Los empleados de seguridad fueron acusados de no haber actuado en forma adecuada.
La medida fue informada por el presidente de la entidad, Guillermo Francos, quien, en declaraciones al diario La Nación, concluyó, en relación a los empleados separados, que "es evidente que esta gente no cumplió con su función adecuadamente".
"Hasta el momento hemos separado a tres personas que trabajaban en la central de supervisión de alarmas del banco. Es personal de seguridad que estaba de turno en los días en que ocurrió el hecho", explicó el directivo.
"Estamos reuniendo toda la información posible en el sumario administrativo interno que hemos abierto para determinar responsabilidades", indicó en el mismo sentido.
La alarma antisísmica de la sucursal asaltada sonó tres veces, una de ellas el 30 diciembre y en dos oportunidades el segundo día de 2010. "En este caso la tecnología funcionó, las alarmas sonaron, pero luego algo pasó y no se cumplieron los pasos previstos", indicó Francos.

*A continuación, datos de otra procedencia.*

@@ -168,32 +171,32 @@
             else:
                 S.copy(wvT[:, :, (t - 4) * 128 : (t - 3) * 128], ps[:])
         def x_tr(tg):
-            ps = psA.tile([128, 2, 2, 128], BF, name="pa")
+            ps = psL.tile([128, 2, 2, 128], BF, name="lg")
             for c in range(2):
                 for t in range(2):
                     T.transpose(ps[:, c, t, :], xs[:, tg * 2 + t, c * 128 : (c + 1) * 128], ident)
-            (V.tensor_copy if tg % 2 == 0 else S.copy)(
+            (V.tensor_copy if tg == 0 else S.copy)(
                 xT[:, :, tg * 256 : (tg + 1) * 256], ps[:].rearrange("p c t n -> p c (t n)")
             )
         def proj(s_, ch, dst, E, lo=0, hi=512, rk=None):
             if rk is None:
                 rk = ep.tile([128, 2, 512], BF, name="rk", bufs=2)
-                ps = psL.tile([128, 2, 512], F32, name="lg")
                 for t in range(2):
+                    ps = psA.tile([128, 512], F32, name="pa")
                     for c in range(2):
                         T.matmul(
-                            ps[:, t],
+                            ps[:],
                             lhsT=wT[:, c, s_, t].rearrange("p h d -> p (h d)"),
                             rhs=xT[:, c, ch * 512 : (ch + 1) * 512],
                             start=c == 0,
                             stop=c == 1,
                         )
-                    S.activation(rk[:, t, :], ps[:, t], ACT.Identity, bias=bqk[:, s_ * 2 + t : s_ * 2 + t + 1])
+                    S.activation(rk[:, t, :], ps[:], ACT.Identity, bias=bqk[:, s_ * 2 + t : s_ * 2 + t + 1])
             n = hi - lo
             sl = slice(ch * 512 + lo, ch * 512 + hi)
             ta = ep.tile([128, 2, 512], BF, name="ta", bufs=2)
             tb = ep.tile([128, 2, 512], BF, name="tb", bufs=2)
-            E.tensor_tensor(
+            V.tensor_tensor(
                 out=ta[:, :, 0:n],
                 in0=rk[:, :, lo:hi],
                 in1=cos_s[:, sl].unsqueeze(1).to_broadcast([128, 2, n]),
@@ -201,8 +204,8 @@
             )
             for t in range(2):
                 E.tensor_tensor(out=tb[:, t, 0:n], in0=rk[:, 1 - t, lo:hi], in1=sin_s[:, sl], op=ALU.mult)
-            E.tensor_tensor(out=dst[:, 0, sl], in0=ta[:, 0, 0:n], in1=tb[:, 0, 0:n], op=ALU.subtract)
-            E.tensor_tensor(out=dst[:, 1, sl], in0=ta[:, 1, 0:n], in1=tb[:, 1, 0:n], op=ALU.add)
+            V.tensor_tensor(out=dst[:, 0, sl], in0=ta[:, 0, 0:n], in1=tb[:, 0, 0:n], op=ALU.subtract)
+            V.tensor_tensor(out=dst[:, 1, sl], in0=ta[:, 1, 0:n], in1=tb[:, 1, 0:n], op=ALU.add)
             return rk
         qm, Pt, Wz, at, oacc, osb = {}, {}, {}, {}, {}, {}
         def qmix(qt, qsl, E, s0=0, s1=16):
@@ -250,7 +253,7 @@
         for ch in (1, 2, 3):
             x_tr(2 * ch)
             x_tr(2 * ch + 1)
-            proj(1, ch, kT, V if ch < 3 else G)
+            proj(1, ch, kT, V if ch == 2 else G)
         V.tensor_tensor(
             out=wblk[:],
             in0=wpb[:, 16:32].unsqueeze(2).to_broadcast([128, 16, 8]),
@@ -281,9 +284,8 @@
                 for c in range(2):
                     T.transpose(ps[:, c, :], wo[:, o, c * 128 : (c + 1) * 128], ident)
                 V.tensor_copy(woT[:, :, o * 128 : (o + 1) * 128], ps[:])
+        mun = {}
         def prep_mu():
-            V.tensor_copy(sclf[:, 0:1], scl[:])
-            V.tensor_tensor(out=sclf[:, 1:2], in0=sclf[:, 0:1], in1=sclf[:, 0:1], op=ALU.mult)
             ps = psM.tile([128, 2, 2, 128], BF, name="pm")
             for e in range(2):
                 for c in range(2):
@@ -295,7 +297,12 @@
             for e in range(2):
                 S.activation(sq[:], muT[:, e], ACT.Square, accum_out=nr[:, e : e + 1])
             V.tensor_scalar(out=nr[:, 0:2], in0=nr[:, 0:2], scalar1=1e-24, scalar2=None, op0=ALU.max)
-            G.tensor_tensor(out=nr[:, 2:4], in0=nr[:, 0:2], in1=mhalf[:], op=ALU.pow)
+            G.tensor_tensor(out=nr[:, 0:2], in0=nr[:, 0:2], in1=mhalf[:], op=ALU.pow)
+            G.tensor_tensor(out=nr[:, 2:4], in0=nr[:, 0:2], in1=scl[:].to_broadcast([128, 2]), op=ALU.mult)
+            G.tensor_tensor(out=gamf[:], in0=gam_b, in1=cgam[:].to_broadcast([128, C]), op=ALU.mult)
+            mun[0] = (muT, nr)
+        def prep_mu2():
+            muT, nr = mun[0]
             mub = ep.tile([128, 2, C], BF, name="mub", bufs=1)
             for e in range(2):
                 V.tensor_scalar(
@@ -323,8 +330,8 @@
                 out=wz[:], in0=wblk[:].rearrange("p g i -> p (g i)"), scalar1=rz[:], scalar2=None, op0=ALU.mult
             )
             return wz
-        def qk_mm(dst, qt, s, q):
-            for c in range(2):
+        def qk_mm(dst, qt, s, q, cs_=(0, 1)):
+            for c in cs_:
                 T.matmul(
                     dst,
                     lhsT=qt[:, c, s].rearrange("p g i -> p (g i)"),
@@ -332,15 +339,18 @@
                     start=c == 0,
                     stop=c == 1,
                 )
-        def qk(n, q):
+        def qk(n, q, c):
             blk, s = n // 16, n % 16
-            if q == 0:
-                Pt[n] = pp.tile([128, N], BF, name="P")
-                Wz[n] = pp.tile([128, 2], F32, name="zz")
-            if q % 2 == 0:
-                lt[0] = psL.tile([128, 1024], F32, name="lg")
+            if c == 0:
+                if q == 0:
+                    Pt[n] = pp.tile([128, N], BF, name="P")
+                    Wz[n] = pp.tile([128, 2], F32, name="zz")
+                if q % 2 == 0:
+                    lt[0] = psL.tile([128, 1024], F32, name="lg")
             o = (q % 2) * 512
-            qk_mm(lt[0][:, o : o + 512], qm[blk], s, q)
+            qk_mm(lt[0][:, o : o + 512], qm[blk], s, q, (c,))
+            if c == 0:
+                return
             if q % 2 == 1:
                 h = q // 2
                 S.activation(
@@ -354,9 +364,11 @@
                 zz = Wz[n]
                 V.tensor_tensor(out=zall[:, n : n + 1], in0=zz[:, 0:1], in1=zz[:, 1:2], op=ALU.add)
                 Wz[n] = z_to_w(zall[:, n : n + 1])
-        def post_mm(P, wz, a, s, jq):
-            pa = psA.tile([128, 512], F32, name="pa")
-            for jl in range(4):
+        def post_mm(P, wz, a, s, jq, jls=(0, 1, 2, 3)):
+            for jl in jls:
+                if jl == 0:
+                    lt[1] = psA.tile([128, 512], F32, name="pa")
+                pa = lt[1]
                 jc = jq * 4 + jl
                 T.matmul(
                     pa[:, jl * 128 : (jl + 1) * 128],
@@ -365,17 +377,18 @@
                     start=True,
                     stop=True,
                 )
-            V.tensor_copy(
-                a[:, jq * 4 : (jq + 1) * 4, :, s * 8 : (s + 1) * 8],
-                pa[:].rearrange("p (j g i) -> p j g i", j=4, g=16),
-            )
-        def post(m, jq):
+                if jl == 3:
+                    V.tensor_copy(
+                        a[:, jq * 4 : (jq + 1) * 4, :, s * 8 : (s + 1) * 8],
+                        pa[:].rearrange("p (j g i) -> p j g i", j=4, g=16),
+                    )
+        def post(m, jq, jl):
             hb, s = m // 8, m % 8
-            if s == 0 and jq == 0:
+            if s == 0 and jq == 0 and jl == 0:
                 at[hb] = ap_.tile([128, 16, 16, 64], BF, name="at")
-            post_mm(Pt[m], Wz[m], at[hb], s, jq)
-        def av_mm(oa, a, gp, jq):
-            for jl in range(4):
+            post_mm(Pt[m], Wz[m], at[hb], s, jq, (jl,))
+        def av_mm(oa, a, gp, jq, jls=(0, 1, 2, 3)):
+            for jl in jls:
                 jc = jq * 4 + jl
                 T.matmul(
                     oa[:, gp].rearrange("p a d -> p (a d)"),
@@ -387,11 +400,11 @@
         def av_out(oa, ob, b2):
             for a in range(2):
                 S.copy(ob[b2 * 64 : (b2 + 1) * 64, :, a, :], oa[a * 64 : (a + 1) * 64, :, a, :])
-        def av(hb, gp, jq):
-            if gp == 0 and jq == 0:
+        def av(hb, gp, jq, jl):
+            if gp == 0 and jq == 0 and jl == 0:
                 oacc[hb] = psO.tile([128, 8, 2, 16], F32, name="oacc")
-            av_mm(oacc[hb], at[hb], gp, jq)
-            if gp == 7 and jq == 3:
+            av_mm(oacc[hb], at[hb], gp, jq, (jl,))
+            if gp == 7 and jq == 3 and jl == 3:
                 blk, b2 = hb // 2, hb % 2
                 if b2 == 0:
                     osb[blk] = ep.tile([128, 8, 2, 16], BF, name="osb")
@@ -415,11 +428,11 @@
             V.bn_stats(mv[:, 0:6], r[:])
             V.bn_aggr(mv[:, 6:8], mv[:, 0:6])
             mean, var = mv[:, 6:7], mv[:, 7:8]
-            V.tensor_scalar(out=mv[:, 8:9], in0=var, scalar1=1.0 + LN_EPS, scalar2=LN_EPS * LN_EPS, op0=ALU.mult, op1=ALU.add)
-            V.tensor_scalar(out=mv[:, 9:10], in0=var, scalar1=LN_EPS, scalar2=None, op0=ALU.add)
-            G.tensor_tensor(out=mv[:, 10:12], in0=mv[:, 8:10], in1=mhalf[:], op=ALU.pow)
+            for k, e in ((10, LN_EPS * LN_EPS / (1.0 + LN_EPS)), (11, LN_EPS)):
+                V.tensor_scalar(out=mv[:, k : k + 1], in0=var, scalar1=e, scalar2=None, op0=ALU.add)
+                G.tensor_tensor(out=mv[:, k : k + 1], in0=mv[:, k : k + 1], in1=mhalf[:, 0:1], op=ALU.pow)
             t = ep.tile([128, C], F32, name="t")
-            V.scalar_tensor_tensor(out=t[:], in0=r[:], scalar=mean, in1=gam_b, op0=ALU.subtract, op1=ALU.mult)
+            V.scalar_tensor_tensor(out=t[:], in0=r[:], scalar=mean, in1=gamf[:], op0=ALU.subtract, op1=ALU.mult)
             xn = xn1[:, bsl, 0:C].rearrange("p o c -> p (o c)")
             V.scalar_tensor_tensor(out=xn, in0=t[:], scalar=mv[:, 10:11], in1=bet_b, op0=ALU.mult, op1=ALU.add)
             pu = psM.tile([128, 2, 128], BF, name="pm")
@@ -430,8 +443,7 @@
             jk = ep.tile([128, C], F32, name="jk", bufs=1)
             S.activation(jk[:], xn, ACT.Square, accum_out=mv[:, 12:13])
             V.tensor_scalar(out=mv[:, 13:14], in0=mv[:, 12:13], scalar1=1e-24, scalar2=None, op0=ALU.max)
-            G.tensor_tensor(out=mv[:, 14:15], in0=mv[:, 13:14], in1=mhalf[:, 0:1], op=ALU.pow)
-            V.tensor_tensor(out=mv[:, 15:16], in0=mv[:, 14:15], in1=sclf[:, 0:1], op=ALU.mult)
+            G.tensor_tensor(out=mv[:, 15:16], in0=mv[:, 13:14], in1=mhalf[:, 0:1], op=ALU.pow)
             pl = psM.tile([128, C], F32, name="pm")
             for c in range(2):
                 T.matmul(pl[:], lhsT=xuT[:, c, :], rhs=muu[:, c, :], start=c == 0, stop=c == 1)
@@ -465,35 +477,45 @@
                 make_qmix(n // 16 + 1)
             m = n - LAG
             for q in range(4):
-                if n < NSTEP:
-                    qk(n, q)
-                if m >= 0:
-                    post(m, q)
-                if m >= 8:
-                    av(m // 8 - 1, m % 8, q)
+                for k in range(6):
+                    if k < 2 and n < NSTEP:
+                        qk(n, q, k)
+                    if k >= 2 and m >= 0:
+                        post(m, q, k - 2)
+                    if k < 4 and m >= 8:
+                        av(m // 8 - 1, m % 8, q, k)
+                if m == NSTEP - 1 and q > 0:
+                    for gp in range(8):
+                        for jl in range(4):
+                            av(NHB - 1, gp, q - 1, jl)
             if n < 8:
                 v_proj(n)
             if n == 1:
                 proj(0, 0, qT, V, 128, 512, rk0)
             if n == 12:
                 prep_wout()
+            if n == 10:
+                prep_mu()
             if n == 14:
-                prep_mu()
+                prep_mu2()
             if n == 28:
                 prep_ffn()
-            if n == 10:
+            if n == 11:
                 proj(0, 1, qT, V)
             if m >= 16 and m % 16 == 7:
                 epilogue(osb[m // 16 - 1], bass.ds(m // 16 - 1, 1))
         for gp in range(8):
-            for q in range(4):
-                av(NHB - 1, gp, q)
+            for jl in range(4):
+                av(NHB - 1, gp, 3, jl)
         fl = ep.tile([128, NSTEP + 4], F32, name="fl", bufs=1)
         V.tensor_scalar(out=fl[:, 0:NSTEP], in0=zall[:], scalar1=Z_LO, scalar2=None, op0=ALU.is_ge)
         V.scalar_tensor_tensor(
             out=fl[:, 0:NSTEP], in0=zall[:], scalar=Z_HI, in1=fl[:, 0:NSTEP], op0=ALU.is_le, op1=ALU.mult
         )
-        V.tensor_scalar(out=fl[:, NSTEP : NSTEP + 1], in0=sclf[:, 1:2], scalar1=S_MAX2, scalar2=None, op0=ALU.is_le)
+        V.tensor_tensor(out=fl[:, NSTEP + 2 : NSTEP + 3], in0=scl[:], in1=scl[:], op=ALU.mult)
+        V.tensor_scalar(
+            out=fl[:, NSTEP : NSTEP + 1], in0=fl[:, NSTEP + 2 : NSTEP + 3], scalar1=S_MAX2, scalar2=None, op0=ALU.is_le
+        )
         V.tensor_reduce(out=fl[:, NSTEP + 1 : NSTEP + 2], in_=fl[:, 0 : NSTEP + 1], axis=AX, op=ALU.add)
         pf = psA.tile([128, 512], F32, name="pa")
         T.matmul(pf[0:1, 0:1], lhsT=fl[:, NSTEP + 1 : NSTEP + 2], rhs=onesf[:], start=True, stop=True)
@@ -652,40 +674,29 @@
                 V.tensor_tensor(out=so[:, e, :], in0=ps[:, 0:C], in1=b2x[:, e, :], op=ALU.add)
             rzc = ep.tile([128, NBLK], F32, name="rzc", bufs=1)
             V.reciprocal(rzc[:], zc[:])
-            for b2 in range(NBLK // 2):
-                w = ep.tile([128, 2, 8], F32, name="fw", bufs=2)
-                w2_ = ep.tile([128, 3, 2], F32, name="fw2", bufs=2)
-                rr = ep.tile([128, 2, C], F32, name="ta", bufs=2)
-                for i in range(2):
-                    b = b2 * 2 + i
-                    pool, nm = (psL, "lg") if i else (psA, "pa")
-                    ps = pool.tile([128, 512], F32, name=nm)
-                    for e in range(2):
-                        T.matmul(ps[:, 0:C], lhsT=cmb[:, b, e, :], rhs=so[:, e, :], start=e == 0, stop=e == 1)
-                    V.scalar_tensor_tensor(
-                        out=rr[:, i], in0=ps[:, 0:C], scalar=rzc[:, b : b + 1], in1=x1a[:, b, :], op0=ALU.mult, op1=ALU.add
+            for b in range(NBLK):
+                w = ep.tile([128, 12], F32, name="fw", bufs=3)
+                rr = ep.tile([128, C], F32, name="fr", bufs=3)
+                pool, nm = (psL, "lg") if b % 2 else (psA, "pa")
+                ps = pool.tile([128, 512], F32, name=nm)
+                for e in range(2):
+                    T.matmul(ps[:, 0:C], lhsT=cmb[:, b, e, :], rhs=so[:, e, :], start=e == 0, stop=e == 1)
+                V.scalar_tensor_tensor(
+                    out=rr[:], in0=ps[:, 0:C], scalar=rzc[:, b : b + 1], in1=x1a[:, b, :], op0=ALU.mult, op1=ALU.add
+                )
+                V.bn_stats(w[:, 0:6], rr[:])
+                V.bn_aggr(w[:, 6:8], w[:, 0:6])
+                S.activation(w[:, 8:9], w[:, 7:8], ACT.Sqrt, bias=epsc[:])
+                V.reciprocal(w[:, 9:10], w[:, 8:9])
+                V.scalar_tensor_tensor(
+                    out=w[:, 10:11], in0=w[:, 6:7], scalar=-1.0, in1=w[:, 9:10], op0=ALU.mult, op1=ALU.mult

A pesar de que trascendió que investigadores policiales consideran que hubo un entregador dentro del banco para que los ladrones tuvieran los conocimientos demostrados durante el golpe, Francos no se mostró proclive a considerar esa posibilidad.
"Nosotros no tenemos ninguna hipótesis sobre un entregador o un empleado infiel que haya colaborado con los delincuentes", afirmó al respecto.